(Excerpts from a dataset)
● ● ● ● ● ● ●

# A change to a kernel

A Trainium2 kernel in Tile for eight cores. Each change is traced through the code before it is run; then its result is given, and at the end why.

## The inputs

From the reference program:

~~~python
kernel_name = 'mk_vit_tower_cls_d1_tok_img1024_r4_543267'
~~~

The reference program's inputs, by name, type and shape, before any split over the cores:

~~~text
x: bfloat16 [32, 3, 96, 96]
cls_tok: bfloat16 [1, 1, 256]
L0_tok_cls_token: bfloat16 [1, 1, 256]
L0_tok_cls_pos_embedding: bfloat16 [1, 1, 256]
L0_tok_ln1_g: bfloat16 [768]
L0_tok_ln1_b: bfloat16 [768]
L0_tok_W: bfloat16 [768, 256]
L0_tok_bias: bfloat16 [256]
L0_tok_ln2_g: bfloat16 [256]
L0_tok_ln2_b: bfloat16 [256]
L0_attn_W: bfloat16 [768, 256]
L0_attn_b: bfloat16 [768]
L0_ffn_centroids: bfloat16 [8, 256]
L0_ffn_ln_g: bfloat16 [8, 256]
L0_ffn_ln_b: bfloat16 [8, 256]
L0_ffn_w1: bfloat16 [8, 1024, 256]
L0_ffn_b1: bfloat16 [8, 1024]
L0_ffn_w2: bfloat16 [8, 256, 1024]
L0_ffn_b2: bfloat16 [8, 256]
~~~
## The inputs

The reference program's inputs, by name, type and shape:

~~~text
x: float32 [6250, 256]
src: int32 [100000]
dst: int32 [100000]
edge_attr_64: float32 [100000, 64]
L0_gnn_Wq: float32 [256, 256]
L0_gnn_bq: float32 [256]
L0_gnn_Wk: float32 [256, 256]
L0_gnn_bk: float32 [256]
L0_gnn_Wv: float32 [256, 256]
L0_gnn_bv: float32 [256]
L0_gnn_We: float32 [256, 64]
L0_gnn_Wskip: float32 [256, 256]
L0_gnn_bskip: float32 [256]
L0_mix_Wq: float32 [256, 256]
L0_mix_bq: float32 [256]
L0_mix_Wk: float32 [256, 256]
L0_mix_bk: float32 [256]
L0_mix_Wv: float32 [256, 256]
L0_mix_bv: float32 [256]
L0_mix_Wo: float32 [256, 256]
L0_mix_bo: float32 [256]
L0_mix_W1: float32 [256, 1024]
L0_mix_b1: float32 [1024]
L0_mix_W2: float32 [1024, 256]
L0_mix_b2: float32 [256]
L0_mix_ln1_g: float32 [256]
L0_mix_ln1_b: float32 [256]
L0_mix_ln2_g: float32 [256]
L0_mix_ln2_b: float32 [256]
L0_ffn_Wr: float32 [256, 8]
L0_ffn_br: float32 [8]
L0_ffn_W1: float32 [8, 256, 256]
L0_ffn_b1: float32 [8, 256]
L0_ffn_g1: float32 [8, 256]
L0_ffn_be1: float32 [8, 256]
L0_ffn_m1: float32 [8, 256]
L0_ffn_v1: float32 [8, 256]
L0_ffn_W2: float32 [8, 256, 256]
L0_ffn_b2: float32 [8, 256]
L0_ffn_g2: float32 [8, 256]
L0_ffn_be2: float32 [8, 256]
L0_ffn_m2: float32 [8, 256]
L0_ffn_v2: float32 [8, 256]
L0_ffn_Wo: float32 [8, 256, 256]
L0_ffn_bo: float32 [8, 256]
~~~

● ● ● ● ● ● ●

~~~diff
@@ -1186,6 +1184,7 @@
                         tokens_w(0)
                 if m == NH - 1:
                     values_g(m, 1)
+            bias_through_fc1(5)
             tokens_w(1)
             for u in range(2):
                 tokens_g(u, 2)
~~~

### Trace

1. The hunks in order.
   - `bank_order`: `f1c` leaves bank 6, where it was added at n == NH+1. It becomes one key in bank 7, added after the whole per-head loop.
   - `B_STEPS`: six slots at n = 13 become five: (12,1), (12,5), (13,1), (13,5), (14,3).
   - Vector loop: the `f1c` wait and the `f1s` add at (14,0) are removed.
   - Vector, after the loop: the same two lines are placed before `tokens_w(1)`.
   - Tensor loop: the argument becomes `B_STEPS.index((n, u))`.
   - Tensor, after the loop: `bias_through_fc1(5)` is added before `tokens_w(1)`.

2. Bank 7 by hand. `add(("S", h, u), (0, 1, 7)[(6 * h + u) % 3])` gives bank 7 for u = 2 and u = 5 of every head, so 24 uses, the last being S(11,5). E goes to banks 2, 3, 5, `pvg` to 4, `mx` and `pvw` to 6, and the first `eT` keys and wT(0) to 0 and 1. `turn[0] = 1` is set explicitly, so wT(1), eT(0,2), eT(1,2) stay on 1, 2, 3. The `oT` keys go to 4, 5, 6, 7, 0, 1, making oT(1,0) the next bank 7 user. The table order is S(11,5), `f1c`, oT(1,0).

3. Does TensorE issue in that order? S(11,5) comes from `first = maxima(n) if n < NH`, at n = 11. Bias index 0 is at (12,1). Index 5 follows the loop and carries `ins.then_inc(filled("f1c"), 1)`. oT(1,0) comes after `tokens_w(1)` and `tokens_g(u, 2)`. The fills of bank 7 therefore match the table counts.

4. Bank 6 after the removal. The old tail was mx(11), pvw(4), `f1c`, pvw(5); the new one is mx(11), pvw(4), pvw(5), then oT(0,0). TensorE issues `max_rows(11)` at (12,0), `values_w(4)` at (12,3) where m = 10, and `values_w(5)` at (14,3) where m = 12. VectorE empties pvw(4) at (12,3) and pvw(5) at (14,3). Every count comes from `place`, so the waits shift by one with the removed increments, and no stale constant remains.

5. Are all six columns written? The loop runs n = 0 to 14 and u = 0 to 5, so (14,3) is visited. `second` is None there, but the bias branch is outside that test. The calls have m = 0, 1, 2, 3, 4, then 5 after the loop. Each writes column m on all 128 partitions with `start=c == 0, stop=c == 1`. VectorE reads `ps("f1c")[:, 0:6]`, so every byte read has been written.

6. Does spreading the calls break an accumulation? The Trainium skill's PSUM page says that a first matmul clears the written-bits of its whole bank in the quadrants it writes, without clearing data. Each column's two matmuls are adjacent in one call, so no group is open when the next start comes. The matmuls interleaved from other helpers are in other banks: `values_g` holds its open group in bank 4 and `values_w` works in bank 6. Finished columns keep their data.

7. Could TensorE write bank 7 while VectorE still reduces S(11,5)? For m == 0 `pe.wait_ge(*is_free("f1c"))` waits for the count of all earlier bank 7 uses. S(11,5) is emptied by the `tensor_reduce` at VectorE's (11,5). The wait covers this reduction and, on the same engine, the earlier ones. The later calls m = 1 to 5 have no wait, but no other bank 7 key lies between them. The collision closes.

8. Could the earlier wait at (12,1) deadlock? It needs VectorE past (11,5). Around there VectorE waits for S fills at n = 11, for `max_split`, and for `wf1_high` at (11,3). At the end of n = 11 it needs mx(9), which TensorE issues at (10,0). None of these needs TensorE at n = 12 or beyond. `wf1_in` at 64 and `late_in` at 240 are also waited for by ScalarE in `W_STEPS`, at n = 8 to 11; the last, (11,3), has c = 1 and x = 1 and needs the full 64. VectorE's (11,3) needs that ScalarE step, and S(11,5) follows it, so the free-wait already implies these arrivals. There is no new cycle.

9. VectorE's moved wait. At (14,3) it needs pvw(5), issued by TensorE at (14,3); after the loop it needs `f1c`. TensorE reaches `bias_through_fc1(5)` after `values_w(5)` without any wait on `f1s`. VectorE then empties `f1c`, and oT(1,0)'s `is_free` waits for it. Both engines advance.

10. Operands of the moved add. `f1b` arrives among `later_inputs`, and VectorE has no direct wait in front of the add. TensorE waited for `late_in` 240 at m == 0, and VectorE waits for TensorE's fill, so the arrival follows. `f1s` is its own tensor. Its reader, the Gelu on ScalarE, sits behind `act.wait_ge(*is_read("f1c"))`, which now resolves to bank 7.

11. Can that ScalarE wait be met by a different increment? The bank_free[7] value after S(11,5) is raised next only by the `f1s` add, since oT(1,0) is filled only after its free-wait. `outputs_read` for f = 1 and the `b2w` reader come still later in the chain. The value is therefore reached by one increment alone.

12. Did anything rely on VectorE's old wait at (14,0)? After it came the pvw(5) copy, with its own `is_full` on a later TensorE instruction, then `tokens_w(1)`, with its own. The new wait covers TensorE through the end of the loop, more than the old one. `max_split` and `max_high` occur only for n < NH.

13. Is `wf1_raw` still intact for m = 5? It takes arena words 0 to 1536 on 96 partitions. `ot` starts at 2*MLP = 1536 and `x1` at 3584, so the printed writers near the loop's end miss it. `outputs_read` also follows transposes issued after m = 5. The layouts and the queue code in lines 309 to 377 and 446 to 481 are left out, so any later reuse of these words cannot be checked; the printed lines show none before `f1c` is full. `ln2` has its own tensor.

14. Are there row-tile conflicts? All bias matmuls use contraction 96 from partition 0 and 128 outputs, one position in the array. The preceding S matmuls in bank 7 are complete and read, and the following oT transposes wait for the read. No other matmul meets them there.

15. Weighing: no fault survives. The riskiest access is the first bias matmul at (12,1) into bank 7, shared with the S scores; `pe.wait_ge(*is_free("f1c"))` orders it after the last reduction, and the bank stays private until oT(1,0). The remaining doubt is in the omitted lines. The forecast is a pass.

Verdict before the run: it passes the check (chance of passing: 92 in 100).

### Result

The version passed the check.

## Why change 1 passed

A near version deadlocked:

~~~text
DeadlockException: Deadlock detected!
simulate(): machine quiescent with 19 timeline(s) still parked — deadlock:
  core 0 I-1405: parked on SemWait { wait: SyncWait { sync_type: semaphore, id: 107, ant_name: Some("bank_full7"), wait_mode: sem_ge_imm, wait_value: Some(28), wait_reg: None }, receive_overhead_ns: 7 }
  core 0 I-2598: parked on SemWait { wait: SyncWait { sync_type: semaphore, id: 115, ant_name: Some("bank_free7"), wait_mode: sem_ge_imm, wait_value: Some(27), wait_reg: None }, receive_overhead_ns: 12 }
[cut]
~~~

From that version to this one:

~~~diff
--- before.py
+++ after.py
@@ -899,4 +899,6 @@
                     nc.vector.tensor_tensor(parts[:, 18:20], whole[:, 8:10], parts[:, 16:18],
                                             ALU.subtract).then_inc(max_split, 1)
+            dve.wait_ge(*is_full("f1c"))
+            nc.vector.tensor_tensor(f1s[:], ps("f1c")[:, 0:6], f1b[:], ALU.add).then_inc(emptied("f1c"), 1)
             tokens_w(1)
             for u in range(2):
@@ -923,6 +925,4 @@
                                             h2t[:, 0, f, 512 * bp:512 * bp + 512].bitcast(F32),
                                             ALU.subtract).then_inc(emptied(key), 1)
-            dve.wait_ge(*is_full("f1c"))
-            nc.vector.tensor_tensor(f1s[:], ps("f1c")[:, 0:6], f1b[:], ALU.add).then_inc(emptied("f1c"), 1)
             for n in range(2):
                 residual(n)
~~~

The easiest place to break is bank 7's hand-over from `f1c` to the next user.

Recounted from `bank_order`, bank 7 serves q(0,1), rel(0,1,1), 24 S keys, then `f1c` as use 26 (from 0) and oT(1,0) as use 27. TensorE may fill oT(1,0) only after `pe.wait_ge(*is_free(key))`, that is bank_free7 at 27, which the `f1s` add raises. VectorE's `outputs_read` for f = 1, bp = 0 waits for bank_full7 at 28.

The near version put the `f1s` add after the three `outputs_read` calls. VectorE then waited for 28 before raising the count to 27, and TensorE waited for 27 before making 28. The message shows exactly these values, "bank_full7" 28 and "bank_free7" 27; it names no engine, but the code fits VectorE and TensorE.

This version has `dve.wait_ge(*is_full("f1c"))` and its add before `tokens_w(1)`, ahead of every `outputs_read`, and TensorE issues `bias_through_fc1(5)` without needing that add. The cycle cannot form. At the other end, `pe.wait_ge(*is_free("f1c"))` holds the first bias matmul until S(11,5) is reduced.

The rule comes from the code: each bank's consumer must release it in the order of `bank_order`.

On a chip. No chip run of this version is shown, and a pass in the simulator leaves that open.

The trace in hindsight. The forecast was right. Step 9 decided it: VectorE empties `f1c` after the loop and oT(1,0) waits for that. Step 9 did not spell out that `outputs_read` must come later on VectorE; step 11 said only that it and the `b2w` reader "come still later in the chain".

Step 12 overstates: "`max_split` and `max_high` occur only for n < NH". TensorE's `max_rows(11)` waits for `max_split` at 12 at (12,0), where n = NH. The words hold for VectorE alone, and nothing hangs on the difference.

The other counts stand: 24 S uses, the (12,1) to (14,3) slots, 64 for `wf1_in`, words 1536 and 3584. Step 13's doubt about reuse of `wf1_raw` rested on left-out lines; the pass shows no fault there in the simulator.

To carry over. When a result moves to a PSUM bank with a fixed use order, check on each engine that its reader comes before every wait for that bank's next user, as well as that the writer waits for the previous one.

● ● ● ● ● ● ●

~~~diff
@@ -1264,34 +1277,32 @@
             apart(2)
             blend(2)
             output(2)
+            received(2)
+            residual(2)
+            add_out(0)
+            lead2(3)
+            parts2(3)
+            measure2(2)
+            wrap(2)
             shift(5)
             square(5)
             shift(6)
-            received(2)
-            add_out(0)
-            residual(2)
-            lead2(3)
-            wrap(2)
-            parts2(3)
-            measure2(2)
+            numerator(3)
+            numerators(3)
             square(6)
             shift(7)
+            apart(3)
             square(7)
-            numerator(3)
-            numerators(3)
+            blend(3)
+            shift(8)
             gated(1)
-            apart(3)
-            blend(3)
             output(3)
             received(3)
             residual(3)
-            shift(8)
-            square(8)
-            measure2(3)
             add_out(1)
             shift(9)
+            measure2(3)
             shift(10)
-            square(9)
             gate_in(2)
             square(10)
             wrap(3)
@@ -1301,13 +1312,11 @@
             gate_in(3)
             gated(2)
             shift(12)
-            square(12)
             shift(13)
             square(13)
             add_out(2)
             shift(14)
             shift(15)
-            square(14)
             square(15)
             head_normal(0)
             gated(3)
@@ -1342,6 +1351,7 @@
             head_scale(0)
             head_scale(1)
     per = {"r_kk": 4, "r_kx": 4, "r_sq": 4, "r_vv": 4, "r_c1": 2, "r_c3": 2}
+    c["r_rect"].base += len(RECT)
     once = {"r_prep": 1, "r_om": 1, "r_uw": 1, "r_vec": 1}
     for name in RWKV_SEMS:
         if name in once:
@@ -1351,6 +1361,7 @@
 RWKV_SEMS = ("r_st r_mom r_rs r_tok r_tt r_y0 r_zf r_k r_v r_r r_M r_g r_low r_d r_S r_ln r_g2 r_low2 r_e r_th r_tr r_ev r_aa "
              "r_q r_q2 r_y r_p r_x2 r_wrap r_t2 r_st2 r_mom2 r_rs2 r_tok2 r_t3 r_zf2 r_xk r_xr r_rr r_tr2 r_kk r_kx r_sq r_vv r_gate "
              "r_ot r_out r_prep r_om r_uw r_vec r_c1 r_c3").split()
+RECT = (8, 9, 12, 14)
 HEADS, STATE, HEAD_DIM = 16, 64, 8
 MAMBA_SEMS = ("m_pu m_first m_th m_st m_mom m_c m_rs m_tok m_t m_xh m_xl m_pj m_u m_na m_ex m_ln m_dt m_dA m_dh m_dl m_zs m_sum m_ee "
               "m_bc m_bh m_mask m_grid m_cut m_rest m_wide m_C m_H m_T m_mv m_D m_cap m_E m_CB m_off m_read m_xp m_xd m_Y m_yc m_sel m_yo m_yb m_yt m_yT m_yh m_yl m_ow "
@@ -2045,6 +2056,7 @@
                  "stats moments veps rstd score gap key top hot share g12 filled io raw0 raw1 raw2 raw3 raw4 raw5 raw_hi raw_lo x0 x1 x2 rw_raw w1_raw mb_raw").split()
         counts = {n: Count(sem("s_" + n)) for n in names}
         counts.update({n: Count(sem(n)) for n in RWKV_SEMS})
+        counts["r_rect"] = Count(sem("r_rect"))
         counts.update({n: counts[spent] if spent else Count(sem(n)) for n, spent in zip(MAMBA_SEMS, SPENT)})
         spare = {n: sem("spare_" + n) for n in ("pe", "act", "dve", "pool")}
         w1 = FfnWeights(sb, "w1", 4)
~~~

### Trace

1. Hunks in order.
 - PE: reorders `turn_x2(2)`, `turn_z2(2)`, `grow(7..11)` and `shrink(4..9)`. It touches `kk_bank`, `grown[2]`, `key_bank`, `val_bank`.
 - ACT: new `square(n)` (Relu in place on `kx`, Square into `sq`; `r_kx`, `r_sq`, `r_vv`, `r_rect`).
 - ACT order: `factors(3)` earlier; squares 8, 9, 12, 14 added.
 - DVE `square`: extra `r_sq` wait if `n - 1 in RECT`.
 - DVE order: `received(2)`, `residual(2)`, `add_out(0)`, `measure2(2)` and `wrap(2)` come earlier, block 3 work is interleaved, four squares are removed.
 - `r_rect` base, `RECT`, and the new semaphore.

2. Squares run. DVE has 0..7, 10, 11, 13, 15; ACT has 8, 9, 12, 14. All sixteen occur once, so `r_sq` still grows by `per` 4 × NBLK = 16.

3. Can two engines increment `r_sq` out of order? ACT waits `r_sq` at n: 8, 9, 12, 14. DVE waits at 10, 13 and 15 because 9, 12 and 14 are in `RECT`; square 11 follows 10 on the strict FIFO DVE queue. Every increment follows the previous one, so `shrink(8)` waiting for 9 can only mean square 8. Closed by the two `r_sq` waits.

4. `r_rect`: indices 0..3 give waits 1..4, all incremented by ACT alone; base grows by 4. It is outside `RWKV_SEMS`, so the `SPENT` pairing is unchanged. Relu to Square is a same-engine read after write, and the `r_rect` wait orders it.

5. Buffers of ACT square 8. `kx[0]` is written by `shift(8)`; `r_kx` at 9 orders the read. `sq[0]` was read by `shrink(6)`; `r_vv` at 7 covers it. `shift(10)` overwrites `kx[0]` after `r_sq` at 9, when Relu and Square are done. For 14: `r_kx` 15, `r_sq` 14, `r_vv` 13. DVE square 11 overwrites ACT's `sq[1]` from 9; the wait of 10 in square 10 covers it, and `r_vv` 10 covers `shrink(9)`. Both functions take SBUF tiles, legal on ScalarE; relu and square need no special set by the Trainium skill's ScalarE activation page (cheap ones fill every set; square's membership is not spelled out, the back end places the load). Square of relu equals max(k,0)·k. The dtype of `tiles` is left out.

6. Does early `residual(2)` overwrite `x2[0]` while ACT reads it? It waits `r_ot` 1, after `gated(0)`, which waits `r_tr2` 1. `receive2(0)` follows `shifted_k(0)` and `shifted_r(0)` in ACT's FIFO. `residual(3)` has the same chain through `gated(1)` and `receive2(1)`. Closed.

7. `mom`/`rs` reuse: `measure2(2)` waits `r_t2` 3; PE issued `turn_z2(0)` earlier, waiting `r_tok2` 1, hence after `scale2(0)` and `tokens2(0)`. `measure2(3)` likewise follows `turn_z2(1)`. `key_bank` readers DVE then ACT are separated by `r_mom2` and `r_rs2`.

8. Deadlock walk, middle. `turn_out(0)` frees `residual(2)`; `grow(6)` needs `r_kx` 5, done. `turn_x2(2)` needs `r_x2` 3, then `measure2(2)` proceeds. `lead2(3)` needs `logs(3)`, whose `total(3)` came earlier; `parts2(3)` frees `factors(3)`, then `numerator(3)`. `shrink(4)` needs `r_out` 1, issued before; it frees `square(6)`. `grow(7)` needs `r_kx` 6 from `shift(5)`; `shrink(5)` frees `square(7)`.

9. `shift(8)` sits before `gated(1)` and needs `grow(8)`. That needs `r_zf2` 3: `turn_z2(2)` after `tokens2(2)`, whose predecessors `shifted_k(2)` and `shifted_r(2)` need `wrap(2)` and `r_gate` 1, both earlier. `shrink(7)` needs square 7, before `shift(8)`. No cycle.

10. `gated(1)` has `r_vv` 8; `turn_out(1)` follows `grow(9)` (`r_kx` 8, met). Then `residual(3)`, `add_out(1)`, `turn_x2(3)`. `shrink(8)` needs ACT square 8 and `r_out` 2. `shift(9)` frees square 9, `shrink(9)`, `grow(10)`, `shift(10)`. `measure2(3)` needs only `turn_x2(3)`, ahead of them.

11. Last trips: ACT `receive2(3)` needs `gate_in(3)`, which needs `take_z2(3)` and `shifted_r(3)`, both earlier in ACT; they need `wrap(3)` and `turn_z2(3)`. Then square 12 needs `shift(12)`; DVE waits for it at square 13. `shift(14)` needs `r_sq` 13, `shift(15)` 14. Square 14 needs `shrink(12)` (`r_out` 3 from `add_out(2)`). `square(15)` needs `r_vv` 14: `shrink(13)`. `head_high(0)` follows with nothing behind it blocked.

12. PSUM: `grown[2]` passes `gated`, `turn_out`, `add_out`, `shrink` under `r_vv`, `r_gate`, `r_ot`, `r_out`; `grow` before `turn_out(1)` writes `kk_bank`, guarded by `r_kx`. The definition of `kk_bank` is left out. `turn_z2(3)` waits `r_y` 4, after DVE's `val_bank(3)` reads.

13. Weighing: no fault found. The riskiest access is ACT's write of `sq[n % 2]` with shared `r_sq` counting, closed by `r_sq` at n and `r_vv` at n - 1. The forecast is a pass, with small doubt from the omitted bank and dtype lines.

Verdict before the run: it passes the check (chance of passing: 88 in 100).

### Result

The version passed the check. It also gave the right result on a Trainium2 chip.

● ● ● ● ● ● ●

_EXERCISE DETAILS:_
Start with the line above that contains "(Relu in place" and end with the line that contains "2. Squares run.". Write out those lines exactly, and only those.

_RESPONSE BOX:_
 - ACT: new `square(n)` (Relu in place on `kx`, Square into `sq`; `r_kx`, `r_sq`, `r_vv`, `r_rect`).
 - ACT order: `factors(3)` earlier; squares 8, 9, 12, 14 added.
 - DVE `square`: extra `r_sq` wait if `n - 1 in RECT`.
 - DVE order: `received(2)`, `residual(2)`, `add_out(0)`, `measure2(2)` and `wrap(2)` come earlier, block 3 work is interleaved, four squares are removed.
 - `r_rect` base, `RECT`, and the new semaphore.

2. Squares run. DVE has 0..7, 10, 11, 13, 15; ACT has 8, 9, 12, 14. All sixteen occur once, so `r_sq` still grows by `per` 4 × NBLK = 16.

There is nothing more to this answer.